The coffee left much to be desired, but a meeting at Panera about this time two years ago changed everything.
It was with a guy I didn’t know well, and honestly, I’m not quite sure how we ended up meeting there that morning.
He’s a business coach, an older guy who has seen more stories unfold than I have.
I had a great gig, one most would be thrilled to do the rest of their lives. It wasn’t that I didn’t enjoy my job, I just craved something more.

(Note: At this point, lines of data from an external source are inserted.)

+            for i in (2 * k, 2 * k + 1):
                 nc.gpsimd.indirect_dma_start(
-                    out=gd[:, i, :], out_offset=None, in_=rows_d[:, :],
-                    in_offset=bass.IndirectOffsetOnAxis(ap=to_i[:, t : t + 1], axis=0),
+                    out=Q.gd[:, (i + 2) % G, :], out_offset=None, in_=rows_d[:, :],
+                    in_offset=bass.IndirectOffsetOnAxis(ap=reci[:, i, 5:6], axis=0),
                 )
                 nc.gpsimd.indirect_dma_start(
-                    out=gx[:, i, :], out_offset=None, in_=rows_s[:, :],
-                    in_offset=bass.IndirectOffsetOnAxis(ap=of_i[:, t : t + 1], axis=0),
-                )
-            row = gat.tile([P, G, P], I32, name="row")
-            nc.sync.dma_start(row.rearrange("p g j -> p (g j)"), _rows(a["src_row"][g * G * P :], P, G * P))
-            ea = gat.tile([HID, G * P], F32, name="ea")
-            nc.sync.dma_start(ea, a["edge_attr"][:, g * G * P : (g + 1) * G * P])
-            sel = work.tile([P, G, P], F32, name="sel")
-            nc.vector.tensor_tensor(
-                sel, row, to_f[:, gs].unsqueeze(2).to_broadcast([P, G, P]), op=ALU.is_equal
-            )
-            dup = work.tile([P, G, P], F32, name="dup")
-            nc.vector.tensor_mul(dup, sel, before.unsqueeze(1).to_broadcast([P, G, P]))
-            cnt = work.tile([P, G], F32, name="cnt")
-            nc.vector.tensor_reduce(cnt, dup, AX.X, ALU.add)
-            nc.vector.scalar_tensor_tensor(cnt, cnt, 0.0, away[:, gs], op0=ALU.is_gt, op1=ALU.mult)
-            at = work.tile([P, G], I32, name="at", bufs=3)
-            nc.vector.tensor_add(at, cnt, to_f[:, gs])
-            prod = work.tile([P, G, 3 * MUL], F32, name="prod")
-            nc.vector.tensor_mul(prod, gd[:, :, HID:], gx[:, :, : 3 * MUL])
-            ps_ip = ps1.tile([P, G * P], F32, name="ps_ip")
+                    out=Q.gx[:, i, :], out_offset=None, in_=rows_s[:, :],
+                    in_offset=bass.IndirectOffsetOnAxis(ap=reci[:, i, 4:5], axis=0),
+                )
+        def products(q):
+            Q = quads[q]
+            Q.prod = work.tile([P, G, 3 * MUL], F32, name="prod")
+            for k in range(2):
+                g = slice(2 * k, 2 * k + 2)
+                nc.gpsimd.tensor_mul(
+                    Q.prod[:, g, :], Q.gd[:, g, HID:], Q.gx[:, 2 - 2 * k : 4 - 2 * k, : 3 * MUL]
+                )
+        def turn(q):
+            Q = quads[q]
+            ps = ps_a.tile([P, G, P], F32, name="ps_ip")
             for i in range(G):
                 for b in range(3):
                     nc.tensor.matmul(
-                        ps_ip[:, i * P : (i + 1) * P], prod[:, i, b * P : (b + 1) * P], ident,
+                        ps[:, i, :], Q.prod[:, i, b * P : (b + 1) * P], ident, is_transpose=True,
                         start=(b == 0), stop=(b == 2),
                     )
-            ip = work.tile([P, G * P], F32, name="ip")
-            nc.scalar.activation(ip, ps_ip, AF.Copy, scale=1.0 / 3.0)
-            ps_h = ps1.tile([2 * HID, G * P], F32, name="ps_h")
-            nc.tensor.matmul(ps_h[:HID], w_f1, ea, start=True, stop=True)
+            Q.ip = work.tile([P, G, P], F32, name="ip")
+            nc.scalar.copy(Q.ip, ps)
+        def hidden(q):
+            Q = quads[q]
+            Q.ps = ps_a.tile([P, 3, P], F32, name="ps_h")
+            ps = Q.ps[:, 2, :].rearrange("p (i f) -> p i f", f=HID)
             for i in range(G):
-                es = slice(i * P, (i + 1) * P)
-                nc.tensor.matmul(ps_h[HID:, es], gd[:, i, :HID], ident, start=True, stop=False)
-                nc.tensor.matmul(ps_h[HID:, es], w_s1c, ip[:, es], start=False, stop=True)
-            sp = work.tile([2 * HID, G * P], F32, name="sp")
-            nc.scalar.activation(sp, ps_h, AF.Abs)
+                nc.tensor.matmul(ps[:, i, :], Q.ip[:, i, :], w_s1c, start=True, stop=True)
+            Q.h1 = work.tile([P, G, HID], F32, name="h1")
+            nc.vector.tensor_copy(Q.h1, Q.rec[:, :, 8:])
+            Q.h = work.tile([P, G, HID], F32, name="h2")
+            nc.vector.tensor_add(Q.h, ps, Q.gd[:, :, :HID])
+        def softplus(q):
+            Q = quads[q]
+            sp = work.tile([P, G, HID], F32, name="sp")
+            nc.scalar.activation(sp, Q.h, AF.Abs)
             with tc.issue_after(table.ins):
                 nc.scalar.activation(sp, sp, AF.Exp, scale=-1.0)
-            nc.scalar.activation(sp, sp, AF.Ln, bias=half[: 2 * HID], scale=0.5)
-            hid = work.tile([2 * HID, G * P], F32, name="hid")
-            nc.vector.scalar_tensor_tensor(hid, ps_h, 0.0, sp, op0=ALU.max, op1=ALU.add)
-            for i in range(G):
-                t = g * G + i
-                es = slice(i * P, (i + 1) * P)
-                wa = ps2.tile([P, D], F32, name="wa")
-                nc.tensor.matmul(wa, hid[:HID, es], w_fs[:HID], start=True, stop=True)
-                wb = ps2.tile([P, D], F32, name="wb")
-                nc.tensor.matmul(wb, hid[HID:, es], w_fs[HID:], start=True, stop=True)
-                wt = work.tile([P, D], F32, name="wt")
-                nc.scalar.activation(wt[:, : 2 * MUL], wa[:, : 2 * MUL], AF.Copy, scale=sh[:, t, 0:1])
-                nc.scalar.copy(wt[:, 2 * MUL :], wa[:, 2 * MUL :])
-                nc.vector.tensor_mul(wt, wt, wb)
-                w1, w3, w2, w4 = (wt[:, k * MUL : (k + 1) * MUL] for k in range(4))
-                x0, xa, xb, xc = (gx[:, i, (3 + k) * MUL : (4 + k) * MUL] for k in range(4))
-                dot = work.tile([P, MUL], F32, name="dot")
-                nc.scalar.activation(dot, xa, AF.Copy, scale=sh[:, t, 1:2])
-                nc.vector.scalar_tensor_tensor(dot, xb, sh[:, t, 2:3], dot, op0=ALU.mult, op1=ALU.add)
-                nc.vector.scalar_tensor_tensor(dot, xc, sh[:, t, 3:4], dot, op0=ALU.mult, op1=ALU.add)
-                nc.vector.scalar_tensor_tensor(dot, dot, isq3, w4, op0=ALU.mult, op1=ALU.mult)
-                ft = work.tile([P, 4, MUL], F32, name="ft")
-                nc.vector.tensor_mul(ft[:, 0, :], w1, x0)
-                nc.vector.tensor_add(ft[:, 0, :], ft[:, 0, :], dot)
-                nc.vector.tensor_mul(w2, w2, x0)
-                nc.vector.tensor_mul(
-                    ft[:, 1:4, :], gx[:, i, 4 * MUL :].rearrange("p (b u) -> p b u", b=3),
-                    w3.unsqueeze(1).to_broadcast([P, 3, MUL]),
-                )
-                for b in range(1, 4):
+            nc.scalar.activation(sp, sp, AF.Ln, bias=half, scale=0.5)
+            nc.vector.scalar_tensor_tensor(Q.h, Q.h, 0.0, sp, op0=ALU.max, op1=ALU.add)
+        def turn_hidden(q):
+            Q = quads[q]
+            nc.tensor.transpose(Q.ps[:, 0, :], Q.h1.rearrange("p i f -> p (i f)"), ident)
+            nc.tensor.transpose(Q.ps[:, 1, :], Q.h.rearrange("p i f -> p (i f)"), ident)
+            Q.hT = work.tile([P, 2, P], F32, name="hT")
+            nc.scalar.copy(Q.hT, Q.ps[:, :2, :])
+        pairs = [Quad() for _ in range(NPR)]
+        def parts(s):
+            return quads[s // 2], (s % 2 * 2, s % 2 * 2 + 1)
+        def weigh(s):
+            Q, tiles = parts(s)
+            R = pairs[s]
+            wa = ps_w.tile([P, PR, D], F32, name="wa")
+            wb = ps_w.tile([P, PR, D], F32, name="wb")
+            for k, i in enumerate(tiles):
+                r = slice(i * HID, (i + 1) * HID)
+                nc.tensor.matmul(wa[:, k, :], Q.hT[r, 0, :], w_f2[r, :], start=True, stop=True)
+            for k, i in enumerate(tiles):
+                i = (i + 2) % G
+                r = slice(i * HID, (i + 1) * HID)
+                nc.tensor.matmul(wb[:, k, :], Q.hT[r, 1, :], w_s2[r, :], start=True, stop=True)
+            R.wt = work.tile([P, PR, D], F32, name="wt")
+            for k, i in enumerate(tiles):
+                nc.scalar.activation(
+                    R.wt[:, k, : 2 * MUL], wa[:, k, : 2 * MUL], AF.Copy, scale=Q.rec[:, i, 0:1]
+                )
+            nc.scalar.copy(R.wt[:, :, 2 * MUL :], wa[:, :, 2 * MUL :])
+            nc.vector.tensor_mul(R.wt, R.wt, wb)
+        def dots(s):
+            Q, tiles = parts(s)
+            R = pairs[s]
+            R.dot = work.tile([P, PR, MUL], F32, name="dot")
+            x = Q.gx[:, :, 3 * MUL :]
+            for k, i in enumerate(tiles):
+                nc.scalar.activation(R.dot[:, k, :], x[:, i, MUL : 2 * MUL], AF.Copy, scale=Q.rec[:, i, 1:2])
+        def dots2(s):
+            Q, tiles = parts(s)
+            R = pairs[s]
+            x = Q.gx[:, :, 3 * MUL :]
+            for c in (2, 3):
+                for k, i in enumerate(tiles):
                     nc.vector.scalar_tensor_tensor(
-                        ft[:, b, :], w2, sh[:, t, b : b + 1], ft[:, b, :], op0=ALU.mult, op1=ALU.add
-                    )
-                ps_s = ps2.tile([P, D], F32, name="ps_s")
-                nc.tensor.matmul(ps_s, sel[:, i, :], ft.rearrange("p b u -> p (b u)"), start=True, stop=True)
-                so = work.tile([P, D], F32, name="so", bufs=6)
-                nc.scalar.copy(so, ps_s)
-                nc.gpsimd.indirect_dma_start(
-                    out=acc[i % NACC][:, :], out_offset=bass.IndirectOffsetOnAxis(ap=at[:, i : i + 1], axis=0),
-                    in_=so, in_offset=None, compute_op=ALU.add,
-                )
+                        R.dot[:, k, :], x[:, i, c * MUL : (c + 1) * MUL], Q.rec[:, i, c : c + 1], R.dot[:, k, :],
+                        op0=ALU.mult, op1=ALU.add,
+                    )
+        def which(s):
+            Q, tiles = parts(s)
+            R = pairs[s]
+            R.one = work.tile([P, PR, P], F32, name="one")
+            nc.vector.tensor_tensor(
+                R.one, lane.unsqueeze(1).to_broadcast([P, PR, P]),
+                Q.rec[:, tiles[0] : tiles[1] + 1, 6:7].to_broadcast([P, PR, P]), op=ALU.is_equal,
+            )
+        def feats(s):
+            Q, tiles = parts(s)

And the turmoil of trying to be happy on the shore when I knew the ocean was where I wanted to be was eating me up.
Over a cup of very average coffee, I spilled my guts to this relative stranger.
I told him about our family dynamics, the marriage we were working on, the 5 kids we were parenting, this dream of a business of mine, and sometimes what felt like a disease of too many ideas.
He didn’t talk much, but when he did, he asked direct and profound questions.
Like a surgeon’s scalpel, he cut to the core of what was really happening.
In short, he helped me to see.
I was so consumed with worry (what if it won’t work), guilt (who’d quit this kind of job again), fear (what if the money doesn’t show up), that I needed a guide.
I still get chills thinking about what he told me after his line of questioning. It doesn’t happen often, but it felt like God was in that booth with us that morning, speaking.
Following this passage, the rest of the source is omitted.